Akash tersenyum, "Udah dari tadi. Jadi mau party 'kan?"
"Emang pengumumannya udah keluar?" Kini Senja bertanya kaget dan langsung beralih menatap Langit yang masih duduk diatas motornya.
"Udah, gue liat di instagram." Ucap Akash.
Senja kemudian berteriak senang seraya memukuli pundak Langit saat laki-laki itu mengangguk dengan pasti menyetujui ucapan Akash.
"Bisa ga sih lo ngelakuin hal lain, selain mukulin gue?" Protes Langit seraya memegang lengan Senja.
"Ga!" Jawab Senja dengan tawanya, "Gila ya, lo jadi member Schemer anjir, Lang."
"Gue ga gila, pinter berarti gue kalo bisa jadi member Schemer."
Senja mengangguk setuju, "Tapi sayangnya lo paling gila diantara kita bertiga."
Langit tertawa seraya mencubit pipi Senja, "Gila gue ketularan lo ya, Jaja."
Senja kemudian kembali memukuli Langit. Laki-laki itu hanya tertawa menanggapi perlakuan Senja seraya sedikit beradu mulut dengannya. Akash yang melihat keduanya kini memilih menyandarkan badannya pada motor Langit dan melipat kedua tangan.
"Udah anjir, diem. Kasian Akash kita cuekin mulu." Ucap Senja dengan matanya yang melebar.
Langit merenggangkan tangannya mencoba merangkul Akash, "Oke, nanti malem berarti ke kamar gue ya?"
"Oke." Jawab Akash.
"Yok dah Kash kita pulang. Gue mau melunturkan najis-najis yang menempel dibadan gue gara-gara seharian pergi sama Langit."
Langit menepuk puncak kepala Senja, "Kalo gue ga ngajak lo keluar, lo udah ngomel-ngomel ya gara-gara di rumah doang."
"Diem. Gue mau mandi. Bye." Ucap Senja seraya berjalan menjauhi rumah Langit.
"Pulang ya, Lang." Kini Akash yang berpamitan dan mulai menyusul Senja lalu menyamakan langkah.
"Ja," Panggil Akash saat mereka berdua sudah berada di depan rumah Senja.

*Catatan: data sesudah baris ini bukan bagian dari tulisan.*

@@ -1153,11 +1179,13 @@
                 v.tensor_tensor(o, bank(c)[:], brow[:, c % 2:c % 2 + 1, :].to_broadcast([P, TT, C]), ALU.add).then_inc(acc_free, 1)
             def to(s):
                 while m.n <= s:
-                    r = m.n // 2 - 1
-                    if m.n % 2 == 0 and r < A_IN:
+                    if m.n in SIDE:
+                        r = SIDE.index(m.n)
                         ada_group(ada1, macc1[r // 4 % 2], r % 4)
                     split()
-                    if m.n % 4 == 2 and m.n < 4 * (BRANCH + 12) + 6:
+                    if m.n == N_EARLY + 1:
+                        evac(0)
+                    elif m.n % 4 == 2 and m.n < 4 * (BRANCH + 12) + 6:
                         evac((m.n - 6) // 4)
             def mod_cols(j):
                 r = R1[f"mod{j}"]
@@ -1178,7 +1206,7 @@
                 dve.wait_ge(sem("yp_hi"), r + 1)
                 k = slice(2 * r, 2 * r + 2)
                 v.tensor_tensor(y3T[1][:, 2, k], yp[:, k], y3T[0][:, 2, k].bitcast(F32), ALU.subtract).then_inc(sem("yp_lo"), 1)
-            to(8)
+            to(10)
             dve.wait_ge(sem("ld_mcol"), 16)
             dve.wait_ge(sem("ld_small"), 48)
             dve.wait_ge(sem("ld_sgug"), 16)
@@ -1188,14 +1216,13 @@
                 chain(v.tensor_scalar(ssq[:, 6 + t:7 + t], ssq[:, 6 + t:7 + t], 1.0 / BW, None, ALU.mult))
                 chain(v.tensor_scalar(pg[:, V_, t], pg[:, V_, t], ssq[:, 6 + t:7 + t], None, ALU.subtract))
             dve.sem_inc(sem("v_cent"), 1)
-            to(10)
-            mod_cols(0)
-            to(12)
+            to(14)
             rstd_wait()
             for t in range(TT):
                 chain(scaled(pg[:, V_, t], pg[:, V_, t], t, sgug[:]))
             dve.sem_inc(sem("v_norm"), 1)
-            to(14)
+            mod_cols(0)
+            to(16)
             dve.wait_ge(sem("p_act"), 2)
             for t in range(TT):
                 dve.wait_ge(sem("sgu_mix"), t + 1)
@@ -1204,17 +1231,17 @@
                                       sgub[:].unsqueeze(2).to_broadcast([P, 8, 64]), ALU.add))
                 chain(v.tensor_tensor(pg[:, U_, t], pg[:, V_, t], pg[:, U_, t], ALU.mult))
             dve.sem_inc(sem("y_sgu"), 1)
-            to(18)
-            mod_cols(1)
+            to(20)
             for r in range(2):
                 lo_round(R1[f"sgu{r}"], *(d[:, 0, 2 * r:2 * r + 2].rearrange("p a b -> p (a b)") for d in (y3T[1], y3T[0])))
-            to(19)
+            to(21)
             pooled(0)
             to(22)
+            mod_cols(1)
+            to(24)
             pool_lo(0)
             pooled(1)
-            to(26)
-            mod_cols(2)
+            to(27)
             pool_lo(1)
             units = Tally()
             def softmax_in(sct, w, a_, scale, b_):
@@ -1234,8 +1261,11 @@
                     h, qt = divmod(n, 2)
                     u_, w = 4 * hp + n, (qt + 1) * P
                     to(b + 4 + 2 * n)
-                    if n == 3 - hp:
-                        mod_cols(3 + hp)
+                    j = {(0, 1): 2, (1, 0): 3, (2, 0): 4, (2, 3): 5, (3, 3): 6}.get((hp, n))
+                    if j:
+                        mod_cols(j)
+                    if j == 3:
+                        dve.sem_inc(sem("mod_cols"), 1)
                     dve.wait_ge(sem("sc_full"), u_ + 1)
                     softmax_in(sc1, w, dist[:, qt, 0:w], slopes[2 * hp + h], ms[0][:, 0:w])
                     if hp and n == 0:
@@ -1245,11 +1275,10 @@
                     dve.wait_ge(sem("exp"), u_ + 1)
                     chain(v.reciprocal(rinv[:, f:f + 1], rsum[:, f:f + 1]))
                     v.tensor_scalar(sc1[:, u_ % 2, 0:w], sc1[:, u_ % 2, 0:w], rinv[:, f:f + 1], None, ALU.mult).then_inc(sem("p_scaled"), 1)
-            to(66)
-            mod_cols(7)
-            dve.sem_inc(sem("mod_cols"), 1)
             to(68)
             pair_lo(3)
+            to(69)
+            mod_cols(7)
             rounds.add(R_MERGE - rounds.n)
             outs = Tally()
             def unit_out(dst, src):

Senja yang terpanggil pun menoleh dan menatap tanya pada Akash. Dalam beberapa saat Akash hanya tersenyum menatap Senja hingga membuat Senja tak mengerti maksud dari laki-laki ini.

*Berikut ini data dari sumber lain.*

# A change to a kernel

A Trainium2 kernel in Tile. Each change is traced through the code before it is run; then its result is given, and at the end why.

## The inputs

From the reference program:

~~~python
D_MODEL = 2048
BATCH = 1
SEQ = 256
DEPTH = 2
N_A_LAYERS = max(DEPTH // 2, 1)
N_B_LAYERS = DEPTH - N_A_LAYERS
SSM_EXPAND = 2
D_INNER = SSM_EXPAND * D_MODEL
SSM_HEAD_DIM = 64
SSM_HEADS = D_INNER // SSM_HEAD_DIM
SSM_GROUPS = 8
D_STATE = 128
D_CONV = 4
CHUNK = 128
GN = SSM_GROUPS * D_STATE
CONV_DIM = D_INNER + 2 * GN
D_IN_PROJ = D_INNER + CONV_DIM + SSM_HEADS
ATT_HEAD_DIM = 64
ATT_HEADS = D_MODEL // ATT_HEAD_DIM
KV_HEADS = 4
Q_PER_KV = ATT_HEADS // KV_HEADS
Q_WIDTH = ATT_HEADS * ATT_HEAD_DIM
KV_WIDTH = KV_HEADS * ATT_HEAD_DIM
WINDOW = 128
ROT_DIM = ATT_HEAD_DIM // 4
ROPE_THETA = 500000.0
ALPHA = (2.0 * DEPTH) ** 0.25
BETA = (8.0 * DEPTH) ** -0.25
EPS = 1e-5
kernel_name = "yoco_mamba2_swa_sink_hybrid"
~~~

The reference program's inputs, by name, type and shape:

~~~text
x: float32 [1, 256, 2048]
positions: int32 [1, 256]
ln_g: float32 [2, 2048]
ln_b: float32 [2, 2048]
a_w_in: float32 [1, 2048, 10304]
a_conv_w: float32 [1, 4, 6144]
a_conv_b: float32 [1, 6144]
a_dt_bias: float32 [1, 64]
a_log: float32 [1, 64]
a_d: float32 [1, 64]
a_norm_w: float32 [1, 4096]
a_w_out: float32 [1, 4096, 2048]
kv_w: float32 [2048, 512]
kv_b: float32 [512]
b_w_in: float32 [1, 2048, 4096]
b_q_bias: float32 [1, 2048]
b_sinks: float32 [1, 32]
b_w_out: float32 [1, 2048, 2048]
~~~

"Apa, Kash? Jangan bilang lo ketularan ga jelasnya Langit ya?" Ucap Senja yang malah ditertawai oleh Akash.
"Aruna Elok Senja.."
"Apa? Udah dua kali lo manggil gue ya, Kash. Cepet, mau ngomong apa?"
Tangan Akash kini terjulur menyentuh puncak kepala Senja dengan lembut. Mengusap rambut milik perempuan itu dengan senyum yang tak luntur dari bibirnya. "Gue seneng kalo lo seneng, Ja."
KAMU SEDANG MEMBACA
Langit Senja
Roman pour AdolescentsKepada Senja yang paling cantik di alam semesta, kutitip doa pada-Nya agar kamu selalu baik-baik saja. Kepada Senja paling baik di alam semesta, beri aku senyummu maka akan kubuat kau jatuh cinta. Kepada Senja yang selalu ku sayang sepanjang masa, m...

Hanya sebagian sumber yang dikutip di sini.